Segment Start: Available records

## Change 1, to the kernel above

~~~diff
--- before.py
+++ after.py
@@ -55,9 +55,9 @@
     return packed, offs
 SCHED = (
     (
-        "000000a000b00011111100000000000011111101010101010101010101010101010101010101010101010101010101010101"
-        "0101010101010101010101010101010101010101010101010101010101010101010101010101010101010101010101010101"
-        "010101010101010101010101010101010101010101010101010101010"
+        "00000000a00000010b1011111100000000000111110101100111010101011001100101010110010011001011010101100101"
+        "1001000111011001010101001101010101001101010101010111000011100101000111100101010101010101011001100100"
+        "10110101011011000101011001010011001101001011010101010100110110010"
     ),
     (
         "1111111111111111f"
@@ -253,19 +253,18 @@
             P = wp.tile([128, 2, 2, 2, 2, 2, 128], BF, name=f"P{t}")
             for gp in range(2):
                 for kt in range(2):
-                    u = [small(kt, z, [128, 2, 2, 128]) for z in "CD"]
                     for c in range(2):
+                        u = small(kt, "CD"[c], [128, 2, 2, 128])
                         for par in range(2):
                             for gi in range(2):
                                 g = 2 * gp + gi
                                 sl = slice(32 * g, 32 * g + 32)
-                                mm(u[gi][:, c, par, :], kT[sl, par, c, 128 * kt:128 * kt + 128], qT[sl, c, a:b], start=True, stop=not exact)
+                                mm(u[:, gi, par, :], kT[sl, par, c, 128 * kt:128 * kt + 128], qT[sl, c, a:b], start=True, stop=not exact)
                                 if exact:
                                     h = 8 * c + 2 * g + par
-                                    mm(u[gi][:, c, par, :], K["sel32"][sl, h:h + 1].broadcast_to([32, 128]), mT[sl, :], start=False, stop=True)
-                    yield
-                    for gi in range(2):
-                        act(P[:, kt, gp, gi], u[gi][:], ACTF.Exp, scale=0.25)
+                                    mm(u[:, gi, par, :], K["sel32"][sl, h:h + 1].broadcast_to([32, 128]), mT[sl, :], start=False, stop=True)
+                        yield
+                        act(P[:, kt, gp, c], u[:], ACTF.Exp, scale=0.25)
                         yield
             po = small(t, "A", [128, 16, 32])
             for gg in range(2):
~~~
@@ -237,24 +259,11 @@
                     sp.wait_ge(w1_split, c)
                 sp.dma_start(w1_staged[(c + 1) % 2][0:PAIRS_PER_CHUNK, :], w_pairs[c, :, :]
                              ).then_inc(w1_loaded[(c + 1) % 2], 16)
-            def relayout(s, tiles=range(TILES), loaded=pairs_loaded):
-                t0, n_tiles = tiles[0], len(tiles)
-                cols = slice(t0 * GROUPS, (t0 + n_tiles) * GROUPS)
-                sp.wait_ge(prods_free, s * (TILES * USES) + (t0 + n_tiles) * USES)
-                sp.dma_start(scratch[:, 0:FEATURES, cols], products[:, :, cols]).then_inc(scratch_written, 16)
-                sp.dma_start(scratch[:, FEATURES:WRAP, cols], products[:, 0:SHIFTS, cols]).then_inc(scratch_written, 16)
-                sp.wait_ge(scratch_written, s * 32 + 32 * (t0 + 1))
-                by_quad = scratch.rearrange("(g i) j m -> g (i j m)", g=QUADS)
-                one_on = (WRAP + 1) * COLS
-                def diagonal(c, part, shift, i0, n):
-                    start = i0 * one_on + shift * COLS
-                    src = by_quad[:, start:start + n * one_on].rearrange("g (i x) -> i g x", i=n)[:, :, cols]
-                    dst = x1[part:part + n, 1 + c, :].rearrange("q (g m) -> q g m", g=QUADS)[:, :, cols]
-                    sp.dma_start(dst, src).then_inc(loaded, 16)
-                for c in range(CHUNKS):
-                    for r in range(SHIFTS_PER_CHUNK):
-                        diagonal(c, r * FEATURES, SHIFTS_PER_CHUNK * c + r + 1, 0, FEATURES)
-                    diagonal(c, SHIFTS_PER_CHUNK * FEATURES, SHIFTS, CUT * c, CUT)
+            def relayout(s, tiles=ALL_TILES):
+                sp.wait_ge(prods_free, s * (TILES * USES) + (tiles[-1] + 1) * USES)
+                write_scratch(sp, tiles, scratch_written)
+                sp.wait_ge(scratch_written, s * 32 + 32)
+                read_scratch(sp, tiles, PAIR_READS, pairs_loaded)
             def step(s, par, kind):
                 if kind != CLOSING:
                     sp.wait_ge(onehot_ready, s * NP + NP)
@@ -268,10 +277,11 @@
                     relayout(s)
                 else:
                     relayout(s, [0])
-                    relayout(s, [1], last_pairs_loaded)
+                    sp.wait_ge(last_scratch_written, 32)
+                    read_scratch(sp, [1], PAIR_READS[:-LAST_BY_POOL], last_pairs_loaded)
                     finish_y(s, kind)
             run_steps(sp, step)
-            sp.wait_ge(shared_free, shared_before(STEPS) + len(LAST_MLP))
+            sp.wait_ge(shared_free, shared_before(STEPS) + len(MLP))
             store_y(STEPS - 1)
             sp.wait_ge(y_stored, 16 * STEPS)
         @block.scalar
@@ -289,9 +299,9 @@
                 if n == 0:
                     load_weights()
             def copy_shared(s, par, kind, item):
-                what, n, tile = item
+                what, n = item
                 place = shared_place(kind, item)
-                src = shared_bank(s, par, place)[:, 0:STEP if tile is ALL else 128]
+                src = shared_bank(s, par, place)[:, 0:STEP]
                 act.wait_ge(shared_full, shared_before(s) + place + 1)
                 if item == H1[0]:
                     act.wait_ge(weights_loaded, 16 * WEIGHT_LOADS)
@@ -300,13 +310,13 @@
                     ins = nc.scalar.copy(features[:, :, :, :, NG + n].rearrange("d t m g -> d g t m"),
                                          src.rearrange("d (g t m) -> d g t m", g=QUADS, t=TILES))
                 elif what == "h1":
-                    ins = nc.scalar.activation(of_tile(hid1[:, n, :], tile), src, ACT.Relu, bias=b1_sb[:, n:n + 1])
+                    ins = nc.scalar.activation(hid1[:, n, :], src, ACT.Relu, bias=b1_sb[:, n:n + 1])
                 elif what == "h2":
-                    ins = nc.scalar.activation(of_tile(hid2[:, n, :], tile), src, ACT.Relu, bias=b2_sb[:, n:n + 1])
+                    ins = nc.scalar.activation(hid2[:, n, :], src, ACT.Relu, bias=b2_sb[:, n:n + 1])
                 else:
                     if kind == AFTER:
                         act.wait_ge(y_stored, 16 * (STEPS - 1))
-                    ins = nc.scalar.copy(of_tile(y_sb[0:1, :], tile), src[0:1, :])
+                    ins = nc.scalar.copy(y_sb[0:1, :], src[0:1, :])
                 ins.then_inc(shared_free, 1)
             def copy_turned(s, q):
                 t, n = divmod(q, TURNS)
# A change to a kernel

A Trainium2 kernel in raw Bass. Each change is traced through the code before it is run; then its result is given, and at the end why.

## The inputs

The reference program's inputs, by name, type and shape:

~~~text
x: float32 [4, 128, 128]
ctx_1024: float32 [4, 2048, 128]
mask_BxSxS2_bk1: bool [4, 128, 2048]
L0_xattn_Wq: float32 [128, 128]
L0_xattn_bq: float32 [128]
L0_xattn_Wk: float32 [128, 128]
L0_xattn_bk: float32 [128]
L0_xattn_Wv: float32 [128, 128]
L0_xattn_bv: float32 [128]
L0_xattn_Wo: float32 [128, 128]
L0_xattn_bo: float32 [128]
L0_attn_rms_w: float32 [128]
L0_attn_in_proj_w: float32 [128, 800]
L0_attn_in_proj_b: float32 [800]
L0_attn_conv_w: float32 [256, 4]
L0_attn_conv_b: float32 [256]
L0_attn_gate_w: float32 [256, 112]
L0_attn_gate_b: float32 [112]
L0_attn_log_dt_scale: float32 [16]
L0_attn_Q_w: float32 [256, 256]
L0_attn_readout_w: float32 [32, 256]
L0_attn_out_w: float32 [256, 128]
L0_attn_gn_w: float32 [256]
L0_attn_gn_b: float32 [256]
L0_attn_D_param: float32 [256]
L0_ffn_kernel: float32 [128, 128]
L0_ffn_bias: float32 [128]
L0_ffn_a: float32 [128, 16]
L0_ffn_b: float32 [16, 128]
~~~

Segment End: Available records

Instructions for the task: Give an exact copy of the lines from the one with "x: float32 [4, 128, 128]" through the end of the entries, both ends included.

Solution below:
x: float32 [4, 128, 128]
ctx_1024: float32 [4, 2048, 128]
mask_BxSxS2_bk1: bool [4, 128, 2048]
L0_xattn_Wq: float32 [128, 128]
L0_xattn_bq: float32 [128]
L0_xattn_Wk: float32 [128, 128]
L0_xattn_bk: float32 [128]
L0_xattn_Wv: float32 [128, 128]
L0_xattn_bv: float32 [128]
L0_xattn_Wo: float32 [128, 128]
L0_xattn_bo: float32 [128]
L0_attn_rms_w: float32 [128]
L0_attn_in_proj_w: float32 [128, 800]
L0_attn_in_proj_b: float32 [800]
L0_attn_conv_w: float32 [256, 4]
L0_attn_conv_b: float32 [256]
L0_attn_gate_w: float32 [256, 112]
L0_attn_gate_b: float32 [112]
L0_attn_log_dt_scale: float32 [16]
L0_attn_Q_w: float32 [256, 256]
L0_attn_readout_w: float32 [32, 256]
L0_attn_out_w: float32 [256, 128]
L0_attn_gn_w: float32 [256]
L0_attn_gn_b: float32 [256]
L0_attn_D_param: float32 [256]
L0_ffn_kernel: float32 [128, 128]
L0_ffn_bias: float32 [128]
L0_ffn_a: float32 [128, 16]
L0_ffn_b: float32 [16, 128]
~~~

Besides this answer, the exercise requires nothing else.